Он шел и все глядел на бледное зарево, и то неясное, что шевельнулось в нем, начало обретать теперь вполне реальную суть, и Меркулов отчетливо понял, что ему нужно именно ломать себя вот так, как минуту назад он переломил в себе нежелание выйти из дома в холодное утро… Он возвратится к своему делу, без которого не представлял себе жизни, и душой обернется к жене, к дочери — в нем уже начинала действовать невольно усвоенная им мера, с которой должно вершить суд над собой и над всем, что тебя окружает, — мера добра. Все, что мучило его ночью, пока он не заснул коротким тревожным сном, уходило теперь, он весь как бы зачинался вновь в этом ощущении встающего над землей ясного весеннего утра.
В далеком зареве огней был для Меркулова некий символ, и все, что вошло в него здесь, в Амбе, говорило ему: жизнь идет вперед, потому что в ней преобладают законы, движущие ее, и человек не может стоять в стороне от этого непрестанного движения…

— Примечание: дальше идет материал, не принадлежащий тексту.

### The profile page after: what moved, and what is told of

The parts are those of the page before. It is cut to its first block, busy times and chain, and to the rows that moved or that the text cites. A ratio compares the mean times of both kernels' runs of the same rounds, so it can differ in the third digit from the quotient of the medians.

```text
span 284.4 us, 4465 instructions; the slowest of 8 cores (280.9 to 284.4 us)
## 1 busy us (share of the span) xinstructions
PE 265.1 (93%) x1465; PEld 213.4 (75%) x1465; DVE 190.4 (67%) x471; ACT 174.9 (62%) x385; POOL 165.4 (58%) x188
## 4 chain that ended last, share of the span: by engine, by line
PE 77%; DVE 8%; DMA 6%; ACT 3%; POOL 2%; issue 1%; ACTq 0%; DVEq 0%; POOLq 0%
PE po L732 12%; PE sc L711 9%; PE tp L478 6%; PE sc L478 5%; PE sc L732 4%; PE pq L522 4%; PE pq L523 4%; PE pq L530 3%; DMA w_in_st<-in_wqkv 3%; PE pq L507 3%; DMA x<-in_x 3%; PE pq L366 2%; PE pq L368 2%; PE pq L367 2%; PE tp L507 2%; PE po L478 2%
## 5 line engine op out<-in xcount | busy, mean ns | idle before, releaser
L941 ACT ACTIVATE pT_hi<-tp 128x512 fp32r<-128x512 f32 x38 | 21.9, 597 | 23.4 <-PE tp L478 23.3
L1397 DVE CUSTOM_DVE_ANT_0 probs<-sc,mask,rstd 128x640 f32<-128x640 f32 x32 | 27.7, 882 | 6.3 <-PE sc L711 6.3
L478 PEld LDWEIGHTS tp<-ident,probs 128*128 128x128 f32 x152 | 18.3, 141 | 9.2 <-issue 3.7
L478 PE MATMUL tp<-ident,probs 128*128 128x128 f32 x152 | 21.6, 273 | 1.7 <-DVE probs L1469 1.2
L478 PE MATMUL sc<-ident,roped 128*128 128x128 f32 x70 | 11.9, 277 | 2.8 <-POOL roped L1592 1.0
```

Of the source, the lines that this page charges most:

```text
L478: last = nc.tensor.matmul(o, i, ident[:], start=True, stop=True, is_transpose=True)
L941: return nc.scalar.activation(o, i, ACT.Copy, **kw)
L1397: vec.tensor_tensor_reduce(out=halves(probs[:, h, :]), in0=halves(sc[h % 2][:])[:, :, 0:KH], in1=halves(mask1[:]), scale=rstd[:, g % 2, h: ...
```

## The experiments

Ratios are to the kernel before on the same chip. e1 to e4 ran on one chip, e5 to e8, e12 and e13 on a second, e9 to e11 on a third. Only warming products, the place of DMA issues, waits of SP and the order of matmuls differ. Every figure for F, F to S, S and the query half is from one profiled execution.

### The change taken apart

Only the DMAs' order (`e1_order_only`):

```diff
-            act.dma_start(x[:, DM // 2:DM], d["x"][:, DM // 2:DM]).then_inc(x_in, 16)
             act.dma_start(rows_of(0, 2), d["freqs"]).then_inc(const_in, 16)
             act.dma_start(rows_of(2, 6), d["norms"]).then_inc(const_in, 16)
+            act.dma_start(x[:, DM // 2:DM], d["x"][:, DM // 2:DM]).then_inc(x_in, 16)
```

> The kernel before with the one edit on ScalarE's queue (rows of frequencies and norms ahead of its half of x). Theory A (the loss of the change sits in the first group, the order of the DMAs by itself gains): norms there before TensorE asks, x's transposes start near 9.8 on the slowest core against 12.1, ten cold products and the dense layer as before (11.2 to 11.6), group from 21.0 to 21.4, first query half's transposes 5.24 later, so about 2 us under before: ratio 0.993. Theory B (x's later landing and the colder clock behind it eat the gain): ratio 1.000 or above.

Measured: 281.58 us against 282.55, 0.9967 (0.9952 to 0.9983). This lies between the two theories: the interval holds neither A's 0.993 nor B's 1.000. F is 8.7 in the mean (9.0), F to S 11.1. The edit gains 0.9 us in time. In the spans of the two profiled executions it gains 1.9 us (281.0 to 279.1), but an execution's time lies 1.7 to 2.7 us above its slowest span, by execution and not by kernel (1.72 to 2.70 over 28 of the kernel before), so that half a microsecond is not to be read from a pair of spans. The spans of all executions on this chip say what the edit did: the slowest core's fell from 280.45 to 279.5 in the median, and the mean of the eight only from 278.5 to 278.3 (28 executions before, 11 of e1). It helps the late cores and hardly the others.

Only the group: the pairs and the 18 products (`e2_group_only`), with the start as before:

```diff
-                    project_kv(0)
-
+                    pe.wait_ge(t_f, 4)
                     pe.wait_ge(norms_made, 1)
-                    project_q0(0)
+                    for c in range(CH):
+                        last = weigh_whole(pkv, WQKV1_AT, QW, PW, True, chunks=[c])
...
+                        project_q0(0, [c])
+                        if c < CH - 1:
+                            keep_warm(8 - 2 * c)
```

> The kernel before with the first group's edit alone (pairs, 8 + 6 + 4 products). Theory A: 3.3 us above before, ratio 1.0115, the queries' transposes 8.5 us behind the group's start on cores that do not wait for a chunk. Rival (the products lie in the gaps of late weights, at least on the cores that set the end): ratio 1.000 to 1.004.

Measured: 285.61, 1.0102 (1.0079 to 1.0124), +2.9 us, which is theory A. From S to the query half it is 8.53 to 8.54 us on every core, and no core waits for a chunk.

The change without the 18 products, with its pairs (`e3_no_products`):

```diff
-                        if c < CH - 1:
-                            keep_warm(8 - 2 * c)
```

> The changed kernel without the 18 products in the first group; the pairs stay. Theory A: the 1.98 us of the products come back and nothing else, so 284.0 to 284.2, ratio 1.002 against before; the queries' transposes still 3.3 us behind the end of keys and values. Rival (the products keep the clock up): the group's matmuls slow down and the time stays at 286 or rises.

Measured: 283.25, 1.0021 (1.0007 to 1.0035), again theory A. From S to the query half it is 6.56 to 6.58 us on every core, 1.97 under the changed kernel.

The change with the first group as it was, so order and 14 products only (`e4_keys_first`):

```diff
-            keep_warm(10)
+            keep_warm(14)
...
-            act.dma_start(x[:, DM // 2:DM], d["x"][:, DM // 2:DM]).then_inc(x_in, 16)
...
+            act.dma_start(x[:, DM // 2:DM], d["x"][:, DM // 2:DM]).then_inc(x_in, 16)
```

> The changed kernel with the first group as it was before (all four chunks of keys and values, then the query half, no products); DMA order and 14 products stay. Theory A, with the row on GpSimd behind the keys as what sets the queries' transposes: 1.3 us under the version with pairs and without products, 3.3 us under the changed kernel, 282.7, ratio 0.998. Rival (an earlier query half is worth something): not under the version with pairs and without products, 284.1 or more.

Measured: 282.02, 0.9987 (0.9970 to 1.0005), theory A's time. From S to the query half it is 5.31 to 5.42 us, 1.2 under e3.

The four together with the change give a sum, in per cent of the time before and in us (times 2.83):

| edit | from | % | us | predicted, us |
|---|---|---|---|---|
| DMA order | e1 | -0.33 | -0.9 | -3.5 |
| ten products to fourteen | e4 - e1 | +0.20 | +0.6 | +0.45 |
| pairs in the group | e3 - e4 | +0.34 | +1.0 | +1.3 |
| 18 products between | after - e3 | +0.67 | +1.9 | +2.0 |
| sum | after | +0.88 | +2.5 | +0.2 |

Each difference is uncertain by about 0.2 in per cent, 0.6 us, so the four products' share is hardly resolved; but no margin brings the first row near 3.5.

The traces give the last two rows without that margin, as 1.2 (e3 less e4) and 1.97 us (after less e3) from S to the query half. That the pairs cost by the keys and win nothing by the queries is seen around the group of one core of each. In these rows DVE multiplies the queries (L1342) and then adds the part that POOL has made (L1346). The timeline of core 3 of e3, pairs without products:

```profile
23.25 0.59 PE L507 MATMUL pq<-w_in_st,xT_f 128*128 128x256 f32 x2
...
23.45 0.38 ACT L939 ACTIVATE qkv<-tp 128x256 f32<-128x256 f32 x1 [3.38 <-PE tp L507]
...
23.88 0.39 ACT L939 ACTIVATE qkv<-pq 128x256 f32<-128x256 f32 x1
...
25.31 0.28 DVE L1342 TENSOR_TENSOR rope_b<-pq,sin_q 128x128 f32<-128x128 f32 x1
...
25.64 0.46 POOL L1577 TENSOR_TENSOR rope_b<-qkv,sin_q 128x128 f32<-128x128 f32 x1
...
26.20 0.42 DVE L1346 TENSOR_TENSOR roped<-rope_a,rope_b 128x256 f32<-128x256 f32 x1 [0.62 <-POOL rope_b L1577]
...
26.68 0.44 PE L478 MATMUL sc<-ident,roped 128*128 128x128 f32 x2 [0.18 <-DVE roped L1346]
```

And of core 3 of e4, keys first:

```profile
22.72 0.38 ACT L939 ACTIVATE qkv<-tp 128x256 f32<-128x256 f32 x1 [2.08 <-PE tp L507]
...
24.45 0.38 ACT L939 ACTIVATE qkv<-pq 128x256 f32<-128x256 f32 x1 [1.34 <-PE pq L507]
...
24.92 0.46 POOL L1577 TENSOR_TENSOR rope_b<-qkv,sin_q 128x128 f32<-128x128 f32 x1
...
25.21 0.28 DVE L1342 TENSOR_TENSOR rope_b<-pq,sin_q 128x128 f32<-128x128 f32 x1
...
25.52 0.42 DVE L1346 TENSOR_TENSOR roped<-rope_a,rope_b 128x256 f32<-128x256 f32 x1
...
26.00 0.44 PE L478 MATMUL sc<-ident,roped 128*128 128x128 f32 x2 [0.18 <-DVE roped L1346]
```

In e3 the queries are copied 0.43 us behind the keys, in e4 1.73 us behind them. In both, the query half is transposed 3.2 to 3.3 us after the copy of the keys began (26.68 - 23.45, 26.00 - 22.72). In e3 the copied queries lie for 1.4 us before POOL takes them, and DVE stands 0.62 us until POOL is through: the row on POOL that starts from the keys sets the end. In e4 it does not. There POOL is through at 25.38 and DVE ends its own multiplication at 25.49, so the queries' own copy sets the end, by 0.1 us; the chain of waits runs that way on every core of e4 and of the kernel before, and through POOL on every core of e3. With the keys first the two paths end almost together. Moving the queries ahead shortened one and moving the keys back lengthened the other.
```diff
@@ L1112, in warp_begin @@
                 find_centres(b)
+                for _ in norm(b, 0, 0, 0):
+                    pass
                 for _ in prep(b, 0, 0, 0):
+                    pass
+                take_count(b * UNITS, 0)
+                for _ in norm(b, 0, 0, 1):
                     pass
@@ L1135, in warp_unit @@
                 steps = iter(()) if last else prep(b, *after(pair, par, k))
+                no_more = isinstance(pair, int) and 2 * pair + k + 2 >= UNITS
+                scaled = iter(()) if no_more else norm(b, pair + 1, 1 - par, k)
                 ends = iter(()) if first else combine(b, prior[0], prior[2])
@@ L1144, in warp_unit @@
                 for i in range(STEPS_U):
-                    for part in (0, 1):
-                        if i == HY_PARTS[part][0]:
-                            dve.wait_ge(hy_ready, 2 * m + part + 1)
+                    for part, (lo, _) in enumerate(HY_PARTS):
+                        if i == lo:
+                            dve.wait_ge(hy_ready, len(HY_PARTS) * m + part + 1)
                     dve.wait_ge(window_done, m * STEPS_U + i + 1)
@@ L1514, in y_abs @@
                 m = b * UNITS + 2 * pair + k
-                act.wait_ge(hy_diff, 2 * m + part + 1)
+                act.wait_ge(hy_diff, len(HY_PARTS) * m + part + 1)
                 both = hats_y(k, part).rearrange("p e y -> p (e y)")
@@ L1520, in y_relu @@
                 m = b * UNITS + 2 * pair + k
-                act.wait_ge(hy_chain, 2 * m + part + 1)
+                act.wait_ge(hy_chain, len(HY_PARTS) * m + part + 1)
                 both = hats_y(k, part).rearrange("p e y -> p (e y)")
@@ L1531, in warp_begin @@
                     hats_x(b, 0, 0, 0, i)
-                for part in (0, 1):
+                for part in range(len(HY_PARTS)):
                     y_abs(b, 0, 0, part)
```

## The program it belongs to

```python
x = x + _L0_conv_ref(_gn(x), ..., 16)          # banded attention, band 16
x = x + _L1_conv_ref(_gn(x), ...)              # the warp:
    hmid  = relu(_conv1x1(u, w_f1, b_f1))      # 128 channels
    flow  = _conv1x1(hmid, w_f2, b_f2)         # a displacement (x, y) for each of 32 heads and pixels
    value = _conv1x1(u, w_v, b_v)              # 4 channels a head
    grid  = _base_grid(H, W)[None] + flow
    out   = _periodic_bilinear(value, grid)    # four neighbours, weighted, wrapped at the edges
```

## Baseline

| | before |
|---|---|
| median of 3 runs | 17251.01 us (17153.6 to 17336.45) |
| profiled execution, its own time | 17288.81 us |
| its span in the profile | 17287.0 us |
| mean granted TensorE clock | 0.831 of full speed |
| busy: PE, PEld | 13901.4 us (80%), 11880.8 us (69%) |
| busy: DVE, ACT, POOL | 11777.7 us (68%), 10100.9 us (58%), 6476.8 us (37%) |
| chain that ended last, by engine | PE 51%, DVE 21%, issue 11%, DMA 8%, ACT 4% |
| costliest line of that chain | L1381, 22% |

Он спускался с угора к протоке, пропастно чернеющей между припорошенных снежной крупкой берегов; далеко разносились его сдерживаемые на крутой тропе шаги, весло шурхало в побитой изморозью сухой светлой траве. Ожидание предстоящей охоты томительно и властно входило в Меркулова.
Обласки с бортами, тоже светлыми от изморози, зовуще ждали на черной воде.
4
Меркулов услышал осторожное поскребывание весла о борт и, уже зная, что подплывает Николай, посмотрел в ту сторону, увидел его небольшую ладную фигуру, слитую с обласком. Лодка медленно и ровно шла вдоль берега к скрадку, слегка ныряя носом от движения весла; вот эта слитность, удобность Николаевой посадки всегда восхищала Меркулова — он еще никак не мог свыкнуться с тонкостенностью, скорлупочностью обласка и размещался в нем с некоторым страхом. Подсадная утка, завидев Николая, начала издавать утробные звуки, видимо, в предчувствии скорой обратной дороги домой и кормежки.
Хорошая выдалась заря, хоть и померз Меркулов основательно. Два кряковых селезня и три гогля висели в скрадке на удавке, прицепленной к огрузшему от тяжести уток колышку. Селезней Меркулов взял из-под подсадной, причем одного влет, когда тот, почуяв недоброе, тяжело взмыл с воды; а гогли целой стаей, с характерным звоном спланировав под низким углом, кучно врезались в заплясавшие чучела; и, сдуплетив, Меркулов увидел, что две утки недвижно лежали, перевернувшись на спинки, а одна крутится на боку, часто загребая лапками. И Меркулов полоснул по ней, накрыл еще одним выстрелом.
Николай издали вопросительно улыбался Меркулову, не рискуя спросить его, как дела. И Меркулов тоже улыбнулся ему, поняв этот вопросительный взгляд, даже подмигнул, не сдержавшись от овладевшего им сознания охотничьей удачи. То суетное и тупое, что теснилось в нем ночью, совсем ушло сейчас, и в душе было по-утреннему чисто. Николай разогнал лодку, влетел на низкий, в сухой осоке бережок, подошел, увидел тяжелую связку уток — черный, с зеленью, белый, оранжево-красный цвета густо и празднично пятнали их, — одобрительно пощелкал языком. («Дроздочек», — вспомнил Меркулов Грунино ласковое слово.)
— Вот это я понимаю! Взял ты свое, Михалыч, молодцом!
Меркулов пытался принять безразличное выражение лица.
— Ну, что, Михалыч, я термос твой прихватил, попьем чайку да по озерам пробежим.
— Можно и по озерам, — согласился Меркулов.
Когда он взял дуплетом трех гоглей, тут же решил: хватит, больше ни одного выстрела. И теперь он согласился с предложением Николая, просто чтобы последний раз в эту весну вобрать в себя бездонность светящегося в солнце неба, снеговой запах, идущий от земли. Перед глазами его на том берегу золотисто и голубовато кудрявились ветлы, а где-то рядом на одной ноте тихо позванивала синица, и от этого что-то тихое и медовое обволакивало его, и хотелось, чтобы это продлилось подольше.
— Там Груня уже хлопочет, праздничный обед соображает.
— А с утками-то как? — спохватился Меркулов. — Надо бы и их к обеду.
— Ну, утки! Уток ты домой повезешь.
— Домой? — почему-то переспросил Меркулов. — Домой… — добро усмехнулся он.
— А как же, Михалыч! Груня пирог с палтусом готовит, свое коронное блюдо. Хорошая рыба палтус, да и надоела своя, нам теперь подавай заморской! Я, как Тольку-то провожал, захватил в Колымани, Груня наказывала. У нее пироги выходят — пальчики оближешь.